Son yirmi beş yılda kahvenin etkileri hakkında o kadar çok çalışma yapıldı ki, birçok insan gerçek sonuçlar konusunda kafasını karıştırdı.
Birkaç on yıldır, kahve içmenin sağlıksız olduğu söylendi ve şimdi daha yeni araştırmalar bize bunun doğru olmadığını söylüyor. Dünyada günde 400 milyon fincandan fazla kahve tüketiliyor yani elbette bu önemli bir konu.
Ana sorun kahvede bulunan kafeindir. Kafein hafif bir uyarıcıdır ve bu nedenle kan basıncını yükseltir ve kalp atış hızını artırabilir. Bu daha önceki araştırmacıları ilgilendiriyordu; günümüzde araştırmacılar, etkinin ihmal edilebilecek kadar hafif ve kısa ömürlü olduğunu düşünüyor.
Aslında kahve tüketiminin faydalarını duyuyoruz aslında. Hatta bazı araştırmalar, kahve tüketiminin kolon kanseri vakalarını azalttığını, ancak o kadar yüksek seviyelerde olduğunu göstermiştir ki kahvenin olumsuz etkileri bir kez daha sorun olabilir. Ancak orta düzeyde kahve içmek aslında bizim için iyi olabilir. Bizi tetikte tutmaya yardımcı olduğunu biliyoruz. Şarabın, kan sisteminden serbest radikalleri ortadan kaldırarak kalp hastalıklarını ve bazı kanserleri önlemeye yardımcı olan bazı antioksidanlar içerdiği keşfedildi. Aynı şey kahve için de geçerli olabilir. Araştırmalar, kahvede bulunan antioksidan konsantrasyonunun kızılcık, elma veya domatesten daha fazla olduğunu göstermiştir. Elbette bu diğer meyve ve sebzeler de bize vitaminler, mineraller ve lif gibi birçok fayda sağlıyor.

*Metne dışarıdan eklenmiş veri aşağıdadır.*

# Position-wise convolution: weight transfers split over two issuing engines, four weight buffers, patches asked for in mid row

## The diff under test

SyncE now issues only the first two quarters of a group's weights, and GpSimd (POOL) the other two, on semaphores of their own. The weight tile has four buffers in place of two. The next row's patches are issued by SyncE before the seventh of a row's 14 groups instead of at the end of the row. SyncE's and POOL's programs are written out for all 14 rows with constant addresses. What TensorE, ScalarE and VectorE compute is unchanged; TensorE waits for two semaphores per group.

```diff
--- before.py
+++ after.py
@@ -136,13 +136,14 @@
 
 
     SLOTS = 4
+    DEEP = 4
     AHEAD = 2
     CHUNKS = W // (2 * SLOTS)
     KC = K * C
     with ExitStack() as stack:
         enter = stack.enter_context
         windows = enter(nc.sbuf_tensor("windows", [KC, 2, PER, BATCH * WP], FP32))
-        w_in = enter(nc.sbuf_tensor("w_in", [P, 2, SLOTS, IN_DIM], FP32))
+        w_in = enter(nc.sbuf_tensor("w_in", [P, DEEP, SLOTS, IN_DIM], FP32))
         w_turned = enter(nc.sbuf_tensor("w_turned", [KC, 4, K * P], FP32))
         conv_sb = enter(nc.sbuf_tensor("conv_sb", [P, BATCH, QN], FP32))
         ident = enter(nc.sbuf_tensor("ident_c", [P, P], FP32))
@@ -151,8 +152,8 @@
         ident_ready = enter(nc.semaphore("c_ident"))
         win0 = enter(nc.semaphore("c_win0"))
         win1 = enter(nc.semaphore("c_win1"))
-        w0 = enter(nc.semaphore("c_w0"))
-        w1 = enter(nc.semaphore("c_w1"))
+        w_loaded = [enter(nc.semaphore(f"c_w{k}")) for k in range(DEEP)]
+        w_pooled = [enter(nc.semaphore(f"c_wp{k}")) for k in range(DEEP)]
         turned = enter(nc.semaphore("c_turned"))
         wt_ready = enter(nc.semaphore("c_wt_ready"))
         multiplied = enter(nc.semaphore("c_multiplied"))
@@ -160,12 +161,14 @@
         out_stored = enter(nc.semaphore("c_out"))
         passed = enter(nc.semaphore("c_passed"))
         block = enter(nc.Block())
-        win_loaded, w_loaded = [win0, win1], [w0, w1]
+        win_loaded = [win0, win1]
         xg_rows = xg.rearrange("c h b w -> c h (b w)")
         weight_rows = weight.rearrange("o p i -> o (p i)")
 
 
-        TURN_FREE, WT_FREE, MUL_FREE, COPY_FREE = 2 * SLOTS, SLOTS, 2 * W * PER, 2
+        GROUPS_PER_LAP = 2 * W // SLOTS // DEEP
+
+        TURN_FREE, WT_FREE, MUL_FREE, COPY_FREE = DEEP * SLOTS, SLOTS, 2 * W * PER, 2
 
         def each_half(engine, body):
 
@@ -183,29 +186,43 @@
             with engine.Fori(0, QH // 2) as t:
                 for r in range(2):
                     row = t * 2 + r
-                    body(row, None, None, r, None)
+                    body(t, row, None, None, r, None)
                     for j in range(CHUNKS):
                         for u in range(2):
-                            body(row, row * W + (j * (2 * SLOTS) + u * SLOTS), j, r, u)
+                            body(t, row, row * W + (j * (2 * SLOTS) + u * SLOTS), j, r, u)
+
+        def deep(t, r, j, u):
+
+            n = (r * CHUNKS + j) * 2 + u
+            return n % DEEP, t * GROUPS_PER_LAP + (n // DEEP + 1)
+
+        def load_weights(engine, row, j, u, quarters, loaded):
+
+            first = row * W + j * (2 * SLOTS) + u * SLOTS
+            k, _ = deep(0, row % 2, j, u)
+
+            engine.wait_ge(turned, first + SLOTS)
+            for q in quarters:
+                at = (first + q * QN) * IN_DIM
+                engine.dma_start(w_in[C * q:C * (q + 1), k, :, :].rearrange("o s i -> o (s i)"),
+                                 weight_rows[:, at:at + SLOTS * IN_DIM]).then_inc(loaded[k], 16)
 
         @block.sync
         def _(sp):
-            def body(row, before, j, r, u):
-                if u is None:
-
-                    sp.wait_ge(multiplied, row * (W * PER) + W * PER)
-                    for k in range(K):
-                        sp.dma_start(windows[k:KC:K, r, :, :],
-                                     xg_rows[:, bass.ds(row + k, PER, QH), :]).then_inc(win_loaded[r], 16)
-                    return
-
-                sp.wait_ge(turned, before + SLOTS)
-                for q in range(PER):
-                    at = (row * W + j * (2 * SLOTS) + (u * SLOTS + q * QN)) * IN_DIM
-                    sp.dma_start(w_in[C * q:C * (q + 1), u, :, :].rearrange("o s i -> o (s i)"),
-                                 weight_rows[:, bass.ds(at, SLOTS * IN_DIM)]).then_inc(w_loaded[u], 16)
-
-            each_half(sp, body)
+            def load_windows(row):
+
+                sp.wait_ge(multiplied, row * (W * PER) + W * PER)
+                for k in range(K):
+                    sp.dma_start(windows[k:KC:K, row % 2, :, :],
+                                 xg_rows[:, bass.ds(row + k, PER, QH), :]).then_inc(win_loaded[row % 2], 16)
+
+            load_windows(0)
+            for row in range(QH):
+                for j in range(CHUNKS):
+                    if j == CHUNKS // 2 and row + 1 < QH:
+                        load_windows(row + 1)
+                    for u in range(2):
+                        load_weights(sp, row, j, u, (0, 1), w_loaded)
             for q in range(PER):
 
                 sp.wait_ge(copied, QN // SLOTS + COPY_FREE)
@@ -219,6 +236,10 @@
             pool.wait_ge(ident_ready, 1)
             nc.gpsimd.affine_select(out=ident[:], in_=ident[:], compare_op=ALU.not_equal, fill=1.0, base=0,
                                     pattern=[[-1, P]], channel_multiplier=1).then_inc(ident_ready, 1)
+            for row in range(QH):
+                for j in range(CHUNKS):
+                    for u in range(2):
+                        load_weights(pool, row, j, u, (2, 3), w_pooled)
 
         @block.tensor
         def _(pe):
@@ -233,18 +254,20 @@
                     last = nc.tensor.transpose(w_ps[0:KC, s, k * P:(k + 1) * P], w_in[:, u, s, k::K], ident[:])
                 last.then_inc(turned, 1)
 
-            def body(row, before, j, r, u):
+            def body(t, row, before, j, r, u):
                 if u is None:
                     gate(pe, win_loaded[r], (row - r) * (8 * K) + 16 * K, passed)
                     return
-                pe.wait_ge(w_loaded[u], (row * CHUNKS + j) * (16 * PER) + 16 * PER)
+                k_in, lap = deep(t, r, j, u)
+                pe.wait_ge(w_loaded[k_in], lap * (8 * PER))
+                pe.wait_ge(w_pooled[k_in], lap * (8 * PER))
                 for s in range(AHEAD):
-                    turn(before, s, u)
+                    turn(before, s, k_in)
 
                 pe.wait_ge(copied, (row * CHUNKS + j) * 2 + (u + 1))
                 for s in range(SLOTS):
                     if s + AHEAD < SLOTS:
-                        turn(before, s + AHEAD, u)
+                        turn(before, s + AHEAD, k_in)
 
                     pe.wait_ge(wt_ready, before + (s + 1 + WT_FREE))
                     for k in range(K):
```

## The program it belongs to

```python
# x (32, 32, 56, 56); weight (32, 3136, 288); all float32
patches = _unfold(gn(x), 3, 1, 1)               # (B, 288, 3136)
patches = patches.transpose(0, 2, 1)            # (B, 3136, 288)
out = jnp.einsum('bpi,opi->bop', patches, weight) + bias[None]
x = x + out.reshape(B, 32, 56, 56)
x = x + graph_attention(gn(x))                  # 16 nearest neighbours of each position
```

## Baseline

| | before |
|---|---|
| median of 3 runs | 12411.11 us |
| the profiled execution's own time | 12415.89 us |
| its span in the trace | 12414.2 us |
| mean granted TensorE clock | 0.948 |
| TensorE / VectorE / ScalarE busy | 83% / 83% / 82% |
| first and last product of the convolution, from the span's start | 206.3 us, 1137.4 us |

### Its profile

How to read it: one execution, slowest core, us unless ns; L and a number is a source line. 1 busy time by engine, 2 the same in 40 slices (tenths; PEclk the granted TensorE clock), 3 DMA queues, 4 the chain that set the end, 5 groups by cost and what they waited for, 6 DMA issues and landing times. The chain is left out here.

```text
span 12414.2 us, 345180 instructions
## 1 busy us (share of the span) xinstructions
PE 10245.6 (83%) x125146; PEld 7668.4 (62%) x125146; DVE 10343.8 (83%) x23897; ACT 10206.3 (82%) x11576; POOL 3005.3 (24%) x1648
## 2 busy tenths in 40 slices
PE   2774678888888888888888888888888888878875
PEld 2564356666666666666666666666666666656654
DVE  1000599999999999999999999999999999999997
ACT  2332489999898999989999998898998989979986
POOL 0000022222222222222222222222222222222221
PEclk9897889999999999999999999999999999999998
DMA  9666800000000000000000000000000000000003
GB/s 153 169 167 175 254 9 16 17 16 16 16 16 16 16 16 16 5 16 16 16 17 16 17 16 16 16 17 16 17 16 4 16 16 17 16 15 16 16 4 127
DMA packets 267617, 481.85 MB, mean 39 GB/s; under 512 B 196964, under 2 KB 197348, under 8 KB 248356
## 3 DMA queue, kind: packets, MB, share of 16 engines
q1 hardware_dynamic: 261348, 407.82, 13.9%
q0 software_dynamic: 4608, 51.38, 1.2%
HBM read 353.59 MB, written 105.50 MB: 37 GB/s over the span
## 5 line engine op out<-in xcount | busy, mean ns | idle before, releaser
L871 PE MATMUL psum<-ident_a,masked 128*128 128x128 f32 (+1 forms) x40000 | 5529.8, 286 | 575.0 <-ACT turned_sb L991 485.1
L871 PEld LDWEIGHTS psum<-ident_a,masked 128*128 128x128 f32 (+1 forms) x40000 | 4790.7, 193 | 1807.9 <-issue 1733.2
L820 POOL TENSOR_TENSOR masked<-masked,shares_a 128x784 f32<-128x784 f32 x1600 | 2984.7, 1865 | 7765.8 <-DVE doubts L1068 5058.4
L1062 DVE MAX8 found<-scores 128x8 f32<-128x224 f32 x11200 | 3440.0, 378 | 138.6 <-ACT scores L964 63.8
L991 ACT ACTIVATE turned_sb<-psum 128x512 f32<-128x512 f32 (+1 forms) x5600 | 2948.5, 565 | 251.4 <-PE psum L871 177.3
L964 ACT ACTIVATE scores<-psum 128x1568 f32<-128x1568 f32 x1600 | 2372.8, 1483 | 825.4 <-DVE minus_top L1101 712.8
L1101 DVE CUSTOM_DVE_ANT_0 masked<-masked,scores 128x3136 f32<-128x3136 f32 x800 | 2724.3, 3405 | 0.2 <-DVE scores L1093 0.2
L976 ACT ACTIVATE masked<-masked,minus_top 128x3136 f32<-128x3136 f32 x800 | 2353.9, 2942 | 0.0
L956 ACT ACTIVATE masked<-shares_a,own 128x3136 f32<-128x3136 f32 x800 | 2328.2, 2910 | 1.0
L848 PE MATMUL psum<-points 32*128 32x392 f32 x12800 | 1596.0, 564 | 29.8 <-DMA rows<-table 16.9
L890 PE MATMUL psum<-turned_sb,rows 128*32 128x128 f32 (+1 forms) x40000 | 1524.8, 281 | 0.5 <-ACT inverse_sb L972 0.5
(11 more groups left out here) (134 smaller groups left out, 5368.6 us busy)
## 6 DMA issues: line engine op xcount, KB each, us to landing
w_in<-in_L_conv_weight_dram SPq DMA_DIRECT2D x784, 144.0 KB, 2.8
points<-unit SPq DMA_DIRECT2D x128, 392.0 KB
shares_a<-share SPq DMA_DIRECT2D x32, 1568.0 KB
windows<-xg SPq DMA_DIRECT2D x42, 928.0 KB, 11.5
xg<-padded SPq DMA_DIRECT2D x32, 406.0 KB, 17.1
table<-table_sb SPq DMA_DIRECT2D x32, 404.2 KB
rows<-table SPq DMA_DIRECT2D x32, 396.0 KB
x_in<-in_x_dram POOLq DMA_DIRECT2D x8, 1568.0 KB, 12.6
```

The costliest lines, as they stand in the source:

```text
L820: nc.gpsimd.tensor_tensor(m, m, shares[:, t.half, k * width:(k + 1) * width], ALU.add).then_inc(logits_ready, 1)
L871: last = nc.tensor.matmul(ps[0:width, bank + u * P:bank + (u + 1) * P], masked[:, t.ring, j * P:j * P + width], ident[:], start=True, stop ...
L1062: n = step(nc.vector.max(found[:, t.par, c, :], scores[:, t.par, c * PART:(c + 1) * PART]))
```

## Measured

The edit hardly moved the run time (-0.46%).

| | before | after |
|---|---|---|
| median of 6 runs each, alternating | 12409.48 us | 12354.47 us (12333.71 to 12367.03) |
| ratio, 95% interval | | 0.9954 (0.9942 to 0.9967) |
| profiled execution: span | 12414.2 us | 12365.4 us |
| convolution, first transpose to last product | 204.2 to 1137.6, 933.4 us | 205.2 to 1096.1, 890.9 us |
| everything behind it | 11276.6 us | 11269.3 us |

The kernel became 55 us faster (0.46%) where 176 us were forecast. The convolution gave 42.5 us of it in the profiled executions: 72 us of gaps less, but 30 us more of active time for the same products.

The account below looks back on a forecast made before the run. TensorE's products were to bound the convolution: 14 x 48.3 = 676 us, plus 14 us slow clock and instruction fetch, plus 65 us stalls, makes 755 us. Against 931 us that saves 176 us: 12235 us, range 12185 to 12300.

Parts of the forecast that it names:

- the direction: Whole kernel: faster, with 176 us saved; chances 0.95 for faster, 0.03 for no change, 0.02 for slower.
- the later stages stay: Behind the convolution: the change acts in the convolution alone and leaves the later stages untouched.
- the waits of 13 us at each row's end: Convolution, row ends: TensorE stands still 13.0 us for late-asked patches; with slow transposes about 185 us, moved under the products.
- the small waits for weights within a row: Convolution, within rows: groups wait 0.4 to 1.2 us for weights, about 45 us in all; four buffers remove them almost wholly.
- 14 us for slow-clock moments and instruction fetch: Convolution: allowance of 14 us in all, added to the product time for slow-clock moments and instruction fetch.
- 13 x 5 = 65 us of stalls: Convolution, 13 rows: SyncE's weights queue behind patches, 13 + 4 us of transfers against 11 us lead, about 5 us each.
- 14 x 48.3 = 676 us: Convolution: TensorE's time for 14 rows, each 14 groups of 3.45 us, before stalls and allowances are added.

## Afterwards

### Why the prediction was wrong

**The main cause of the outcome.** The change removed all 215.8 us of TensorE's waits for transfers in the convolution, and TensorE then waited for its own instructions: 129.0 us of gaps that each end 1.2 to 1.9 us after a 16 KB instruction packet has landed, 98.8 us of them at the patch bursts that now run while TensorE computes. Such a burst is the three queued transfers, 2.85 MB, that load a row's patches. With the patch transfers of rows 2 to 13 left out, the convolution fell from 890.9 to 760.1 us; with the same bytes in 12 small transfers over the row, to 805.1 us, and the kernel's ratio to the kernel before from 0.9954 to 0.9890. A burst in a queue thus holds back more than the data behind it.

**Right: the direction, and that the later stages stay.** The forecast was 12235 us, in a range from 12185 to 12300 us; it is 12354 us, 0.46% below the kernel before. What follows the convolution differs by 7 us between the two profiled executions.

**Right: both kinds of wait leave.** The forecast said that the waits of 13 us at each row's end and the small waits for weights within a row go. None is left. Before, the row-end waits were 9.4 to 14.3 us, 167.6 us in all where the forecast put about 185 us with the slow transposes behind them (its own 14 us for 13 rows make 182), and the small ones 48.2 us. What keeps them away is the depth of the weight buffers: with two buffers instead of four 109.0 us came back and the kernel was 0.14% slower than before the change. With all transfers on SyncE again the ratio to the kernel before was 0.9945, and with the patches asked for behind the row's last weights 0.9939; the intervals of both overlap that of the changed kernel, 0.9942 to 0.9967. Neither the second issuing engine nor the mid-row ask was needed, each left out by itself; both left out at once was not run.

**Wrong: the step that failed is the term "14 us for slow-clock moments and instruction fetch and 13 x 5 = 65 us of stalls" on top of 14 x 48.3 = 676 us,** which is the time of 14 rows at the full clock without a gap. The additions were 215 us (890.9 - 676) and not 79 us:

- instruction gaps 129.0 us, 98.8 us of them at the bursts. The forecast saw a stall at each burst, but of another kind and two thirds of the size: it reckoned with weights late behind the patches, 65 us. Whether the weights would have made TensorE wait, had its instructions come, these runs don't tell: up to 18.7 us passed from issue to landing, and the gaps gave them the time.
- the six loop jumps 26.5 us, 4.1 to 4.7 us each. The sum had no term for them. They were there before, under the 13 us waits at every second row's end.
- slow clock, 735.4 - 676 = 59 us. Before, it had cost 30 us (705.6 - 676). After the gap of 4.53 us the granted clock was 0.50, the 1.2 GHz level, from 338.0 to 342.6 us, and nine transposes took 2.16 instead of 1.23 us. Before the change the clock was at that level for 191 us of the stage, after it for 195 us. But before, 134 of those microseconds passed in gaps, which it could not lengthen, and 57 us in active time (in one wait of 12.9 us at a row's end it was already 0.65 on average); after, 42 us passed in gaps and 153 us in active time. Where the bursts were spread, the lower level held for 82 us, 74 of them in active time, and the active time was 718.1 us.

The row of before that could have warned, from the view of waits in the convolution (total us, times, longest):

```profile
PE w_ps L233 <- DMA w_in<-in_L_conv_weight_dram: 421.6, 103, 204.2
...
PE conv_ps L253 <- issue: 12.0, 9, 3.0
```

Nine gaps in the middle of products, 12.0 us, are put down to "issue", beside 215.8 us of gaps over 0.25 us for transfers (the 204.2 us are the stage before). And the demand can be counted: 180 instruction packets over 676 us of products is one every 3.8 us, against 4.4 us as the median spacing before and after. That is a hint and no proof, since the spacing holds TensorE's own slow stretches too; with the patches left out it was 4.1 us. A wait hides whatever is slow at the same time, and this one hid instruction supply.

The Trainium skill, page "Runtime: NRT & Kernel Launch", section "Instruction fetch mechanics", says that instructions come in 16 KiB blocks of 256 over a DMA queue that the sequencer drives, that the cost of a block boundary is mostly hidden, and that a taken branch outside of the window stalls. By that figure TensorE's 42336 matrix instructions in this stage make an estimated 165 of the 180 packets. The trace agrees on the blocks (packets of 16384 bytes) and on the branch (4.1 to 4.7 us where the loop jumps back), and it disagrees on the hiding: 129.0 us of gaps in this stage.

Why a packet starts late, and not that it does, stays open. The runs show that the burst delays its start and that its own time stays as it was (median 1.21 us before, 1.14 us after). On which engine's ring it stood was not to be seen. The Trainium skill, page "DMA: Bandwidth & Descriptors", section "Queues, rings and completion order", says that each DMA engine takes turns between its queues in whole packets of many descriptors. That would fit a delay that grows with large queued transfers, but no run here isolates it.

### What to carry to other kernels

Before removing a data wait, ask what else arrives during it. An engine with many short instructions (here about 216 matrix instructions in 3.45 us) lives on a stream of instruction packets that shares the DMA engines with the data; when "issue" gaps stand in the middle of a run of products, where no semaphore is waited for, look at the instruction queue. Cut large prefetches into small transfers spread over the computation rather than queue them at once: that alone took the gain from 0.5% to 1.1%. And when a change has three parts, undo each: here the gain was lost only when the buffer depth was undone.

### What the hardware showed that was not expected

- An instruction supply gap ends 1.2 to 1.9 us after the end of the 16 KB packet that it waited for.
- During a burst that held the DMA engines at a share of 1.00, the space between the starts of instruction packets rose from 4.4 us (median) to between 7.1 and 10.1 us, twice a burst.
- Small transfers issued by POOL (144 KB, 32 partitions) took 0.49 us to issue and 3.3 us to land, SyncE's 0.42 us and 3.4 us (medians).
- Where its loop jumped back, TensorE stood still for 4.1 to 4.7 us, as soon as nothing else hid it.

Çin çalışmaları, kahve tüketiminin Parkinson hastalığının etkilerini azalttığını göstermiştir. Hem Amerika hem de Scandanavia’daki bazı araştırmalar, kahvenin tip-2 diyabet riskini azaltabileceğini gösteriyor. Ve kahvenin böbrek taşı ve safra taşı oluşumunu azaltabileceğine dair artan kanıtlar var. Kafein, sindirime yardımcı olarak mide asidi üretimini uyardığı için degistif sistemde faydalar kaydedilmiştir. Ölçülü olarak, kahve tüketiminin astım hastalarında hava yollarının daralmasını azalttığı gösterilmiştir. Kahvede bulunan teofilin adı verilen bir bronkodilatör bu etkiye yardımcı olur.
Ancak elbette her zaman olumsuzluklar vardır. Fazla kahve tüketimi kısırlık veya doğurganlığın azalmasıyla ilişkilendirilmiştir. Daha yüksek homosistein ve LDL kolesterol seviyeleri kahve içimi ile ilişkilendirilmiştir; bunların her ikisi de koronori kalp hastalığında faktörlerdir. Kahve, kan kolesterolünü yükselten kafestol içerdiğinden, kalp hastalığı tartışmalarında suçlanmasının ana nedenlerinden biri budur. Bununla birlikte, kahve yapmanın Avrupa yöntemi, yani öğütülmüş çekirdekleri kaynatmak, cafestol’un asıl suçlusu; Amerikan kahveyi süzme veya süzme yöntemi onu ortadan kaldırır.
Kahve içme konusunda gündeme getirilen bir diğer konu da kahvenin kadınlar arasında kemik yoğunluğu kaybına neden olmasıdır. Ayrıca günde dört veya daha fazla fincan kahve içen kadınlar idrar kaçırma eğilimindedir.
Alt çizgi? Her zamanki gibi ölçülü. Kahve orta derecede içilirse kahve içmenin birçok faydası vardır ve riskler önlenir. Bir fincan kahve makinesi alın ve günde bir iyi fincanın tadını çıkarın ya da kahve otomatından sonsuz bardak yerine cappucinno’nuzu savurun.